Двойная жизнь Вермеера | страница 111
Потом настала очередь Хелдринга, адвоката обвиняемого. Он говорил меньше часа и произнес остроумную, тонкую и убедительную речь. Защитник определил своего клиента как «человека выдающегося ума, щедрого и с огромным обаянием, но неспособного переносить критику и неудачи». Потом он истолковал всю его деятельность фальсификатора как защитный маневр против ядовитых нападок критиков, которые годами пытались уничтожить его и в конце концов сломали ему карьеру, что в некотором смысле едва ли не вынудило Хана ван Меегерена стать Вермеером. В любом случае с юридической точки зрения в ходе продаж не было выявлено никакого мошенничества. Никто не утверждал, что та или иная картина принадлежит кисти Вермеера или же де Хооха и даже что она могла быть ими написана. Окончательное решение вынесли искусствоведы, антиквары и покупатели. Единственный упрек, который можно сделать ВМ, – это подделка подписей, а отнюдь не картин, но в мире искусства, как всем известно, подпись никогда не являлась бесспорным доказательством подлинности картины. Поэтому Хелдринг просил, чтобы с его подзащитного сняли обвинение, относящееся к статье 326, a в том, что касалось подделок подписей, он ходатайствовал, чтобы к нему было применено условное наказание, и призвал суд проявить максимальное милосердие.
Судья Болл понимающе кивнул и спросил у ВМ, хочет ли он воспользоваться своим правом на последнее слово. ВМ продолжал сидеть неподвижно, уставившись в пустоту, и, как показалось судье, это длилось целую вечность. Затем, совершенно огорошив публику, судей и адвокатов, он сказал, что в романе Марселя Пруста «В поисках утраченного времени» Шарль Сван, намеревавшийся написать работу о Вермеере, убежден: «Диана и нимфы», картина на мифологический сюжет, приобретенная музеем Маурицхейс как работа Николаса Маса, на самом деле принадлежит кисти Вермеера. Однако, к сожалению для Пруста и для Свана, как и для всех авторов прекрасных теорий, которые выдвигались в мире искусства, это полотно было подделкой, то есть его написал не Вермеер и, если уж на то пошло, даже не Мае. По окончании малопонятного и эмоционального выступления ВМ снова воцарилось долгое молчание. Судья Болл с изысканной любезностью спросил: «Это все?» В зале, заполненном до отказа, по-прежнему стояла полная тишина. ВМ опять уставился в потолок, потом ответил: «Это все». Судья Болл кивнул и объявил заседание закрытым. ВМ вытер пот со лба шелковым платком и шатаясь поднялся, чтобы выйти.

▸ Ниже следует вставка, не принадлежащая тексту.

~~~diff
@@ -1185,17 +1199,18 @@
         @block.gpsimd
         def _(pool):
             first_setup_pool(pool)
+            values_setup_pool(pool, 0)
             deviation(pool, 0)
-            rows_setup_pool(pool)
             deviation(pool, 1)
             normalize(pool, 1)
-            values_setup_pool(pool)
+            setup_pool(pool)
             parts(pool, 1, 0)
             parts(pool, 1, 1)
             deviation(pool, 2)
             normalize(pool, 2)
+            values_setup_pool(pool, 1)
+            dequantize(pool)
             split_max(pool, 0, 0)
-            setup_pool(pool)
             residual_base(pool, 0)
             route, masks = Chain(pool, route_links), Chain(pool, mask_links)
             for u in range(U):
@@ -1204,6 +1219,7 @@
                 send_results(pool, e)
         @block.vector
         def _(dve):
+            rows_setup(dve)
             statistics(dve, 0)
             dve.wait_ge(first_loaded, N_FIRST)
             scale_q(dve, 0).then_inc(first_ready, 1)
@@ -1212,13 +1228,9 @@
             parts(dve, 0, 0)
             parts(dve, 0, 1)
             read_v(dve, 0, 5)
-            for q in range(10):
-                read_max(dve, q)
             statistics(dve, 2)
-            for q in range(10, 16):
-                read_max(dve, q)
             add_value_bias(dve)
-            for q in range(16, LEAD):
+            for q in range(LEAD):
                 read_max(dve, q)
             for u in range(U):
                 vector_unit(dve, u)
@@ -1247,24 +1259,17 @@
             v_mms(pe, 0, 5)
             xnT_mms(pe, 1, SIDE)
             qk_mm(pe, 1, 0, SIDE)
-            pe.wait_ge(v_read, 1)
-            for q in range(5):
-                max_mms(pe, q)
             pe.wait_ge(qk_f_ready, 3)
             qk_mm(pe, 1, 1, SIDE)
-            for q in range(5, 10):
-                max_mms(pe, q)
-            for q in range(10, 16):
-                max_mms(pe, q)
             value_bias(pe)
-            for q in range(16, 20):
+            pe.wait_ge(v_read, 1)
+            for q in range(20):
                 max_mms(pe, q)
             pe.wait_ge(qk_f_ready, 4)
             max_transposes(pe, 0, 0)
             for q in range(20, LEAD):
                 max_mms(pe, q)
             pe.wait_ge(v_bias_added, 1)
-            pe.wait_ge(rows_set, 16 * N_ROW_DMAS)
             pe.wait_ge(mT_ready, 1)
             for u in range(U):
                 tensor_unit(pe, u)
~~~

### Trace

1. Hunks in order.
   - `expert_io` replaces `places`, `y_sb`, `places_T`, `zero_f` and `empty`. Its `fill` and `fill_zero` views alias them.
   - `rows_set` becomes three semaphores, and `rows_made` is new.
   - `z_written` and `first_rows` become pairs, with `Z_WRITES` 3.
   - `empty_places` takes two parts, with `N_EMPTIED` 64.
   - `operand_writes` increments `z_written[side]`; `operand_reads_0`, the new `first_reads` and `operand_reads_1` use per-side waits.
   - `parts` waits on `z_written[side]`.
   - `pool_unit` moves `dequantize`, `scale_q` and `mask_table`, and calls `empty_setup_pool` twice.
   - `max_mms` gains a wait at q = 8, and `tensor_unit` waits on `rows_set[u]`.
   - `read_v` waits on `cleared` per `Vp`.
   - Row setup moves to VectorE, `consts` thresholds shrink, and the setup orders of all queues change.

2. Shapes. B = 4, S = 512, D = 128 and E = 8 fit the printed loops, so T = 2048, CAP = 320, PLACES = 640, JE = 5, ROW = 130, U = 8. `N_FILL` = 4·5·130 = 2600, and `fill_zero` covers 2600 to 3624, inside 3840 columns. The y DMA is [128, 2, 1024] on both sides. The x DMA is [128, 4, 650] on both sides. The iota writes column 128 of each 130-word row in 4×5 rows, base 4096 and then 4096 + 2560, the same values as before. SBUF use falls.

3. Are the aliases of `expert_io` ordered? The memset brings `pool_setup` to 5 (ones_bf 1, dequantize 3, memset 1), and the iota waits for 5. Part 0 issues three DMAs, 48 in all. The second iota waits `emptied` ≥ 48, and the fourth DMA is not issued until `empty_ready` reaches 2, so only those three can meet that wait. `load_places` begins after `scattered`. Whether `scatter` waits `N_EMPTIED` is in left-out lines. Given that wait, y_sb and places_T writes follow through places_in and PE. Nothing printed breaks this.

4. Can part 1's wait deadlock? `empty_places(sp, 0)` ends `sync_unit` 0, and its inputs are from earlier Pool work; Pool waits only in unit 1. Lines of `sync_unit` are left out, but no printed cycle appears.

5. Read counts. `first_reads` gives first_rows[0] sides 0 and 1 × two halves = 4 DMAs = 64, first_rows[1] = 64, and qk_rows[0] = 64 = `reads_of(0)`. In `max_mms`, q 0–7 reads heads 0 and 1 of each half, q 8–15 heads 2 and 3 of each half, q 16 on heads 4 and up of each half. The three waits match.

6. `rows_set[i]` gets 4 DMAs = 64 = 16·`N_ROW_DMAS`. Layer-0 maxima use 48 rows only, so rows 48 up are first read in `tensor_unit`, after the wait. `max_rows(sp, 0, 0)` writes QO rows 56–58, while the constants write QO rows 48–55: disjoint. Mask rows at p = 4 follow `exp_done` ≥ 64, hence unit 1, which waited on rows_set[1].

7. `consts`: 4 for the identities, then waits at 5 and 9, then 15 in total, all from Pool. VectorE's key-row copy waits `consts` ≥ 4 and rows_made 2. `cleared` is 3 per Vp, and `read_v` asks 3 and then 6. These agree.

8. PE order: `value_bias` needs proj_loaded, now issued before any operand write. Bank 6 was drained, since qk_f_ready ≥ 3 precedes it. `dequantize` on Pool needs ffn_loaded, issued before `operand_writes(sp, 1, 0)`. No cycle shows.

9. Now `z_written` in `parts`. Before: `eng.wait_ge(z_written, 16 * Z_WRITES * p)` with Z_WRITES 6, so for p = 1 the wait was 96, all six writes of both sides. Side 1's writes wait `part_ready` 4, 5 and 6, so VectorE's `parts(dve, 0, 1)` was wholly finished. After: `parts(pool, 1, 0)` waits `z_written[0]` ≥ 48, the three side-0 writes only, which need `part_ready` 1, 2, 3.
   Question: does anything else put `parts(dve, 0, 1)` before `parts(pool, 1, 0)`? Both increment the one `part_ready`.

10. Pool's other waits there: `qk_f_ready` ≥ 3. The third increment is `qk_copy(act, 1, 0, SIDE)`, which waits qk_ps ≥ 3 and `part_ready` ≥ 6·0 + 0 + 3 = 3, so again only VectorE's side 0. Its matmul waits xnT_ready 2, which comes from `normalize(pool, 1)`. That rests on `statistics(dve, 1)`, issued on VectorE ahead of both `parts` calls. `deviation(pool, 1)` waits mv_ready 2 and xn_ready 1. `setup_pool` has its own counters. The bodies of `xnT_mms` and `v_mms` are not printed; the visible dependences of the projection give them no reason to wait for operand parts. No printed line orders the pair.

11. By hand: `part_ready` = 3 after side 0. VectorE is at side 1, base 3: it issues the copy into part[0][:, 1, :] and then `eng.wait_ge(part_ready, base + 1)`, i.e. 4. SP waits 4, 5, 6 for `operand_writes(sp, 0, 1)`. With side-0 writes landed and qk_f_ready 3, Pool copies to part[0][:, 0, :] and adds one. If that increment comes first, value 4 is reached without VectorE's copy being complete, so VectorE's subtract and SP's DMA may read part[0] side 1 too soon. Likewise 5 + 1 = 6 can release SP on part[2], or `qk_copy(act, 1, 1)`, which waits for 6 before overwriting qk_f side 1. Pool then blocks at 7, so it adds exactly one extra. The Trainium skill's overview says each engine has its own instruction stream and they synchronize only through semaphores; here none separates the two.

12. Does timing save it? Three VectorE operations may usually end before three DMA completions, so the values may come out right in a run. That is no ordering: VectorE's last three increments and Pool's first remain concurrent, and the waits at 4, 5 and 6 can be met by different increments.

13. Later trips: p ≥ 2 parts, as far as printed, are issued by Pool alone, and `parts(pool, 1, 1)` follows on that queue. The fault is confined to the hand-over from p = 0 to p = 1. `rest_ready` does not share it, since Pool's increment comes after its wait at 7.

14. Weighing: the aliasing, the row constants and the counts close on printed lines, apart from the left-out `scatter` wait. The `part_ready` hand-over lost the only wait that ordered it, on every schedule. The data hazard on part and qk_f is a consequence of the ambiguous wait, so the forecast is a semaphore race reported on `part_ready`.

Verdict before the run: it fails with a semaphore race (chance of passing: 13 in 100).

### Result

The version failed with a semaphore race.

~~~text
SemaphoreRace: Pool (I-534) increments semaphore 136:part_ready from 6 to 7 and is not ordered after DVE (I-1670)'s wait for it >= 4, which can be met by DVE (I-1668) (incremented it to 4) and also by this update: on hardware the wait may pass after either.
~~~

В то же самое мгновение сотни людей, присутствовавших в зале, вскочили на ноги. Его приветствовали оглушительными аплодисментами. Удивленный и растерянный, ВМ простер руки к небу в знак победы. То всхлипывая, то плача навзрыд, счастливый как ребенок, он пожимал множество рук, потом обнял Ио, Жака и Инес. Минутой позже национальный герой пешком, нетвердой походкой, направился к своему великолепному дому на Кайзерсграхте, со всех сторон окруженный рукоплещущей толпой.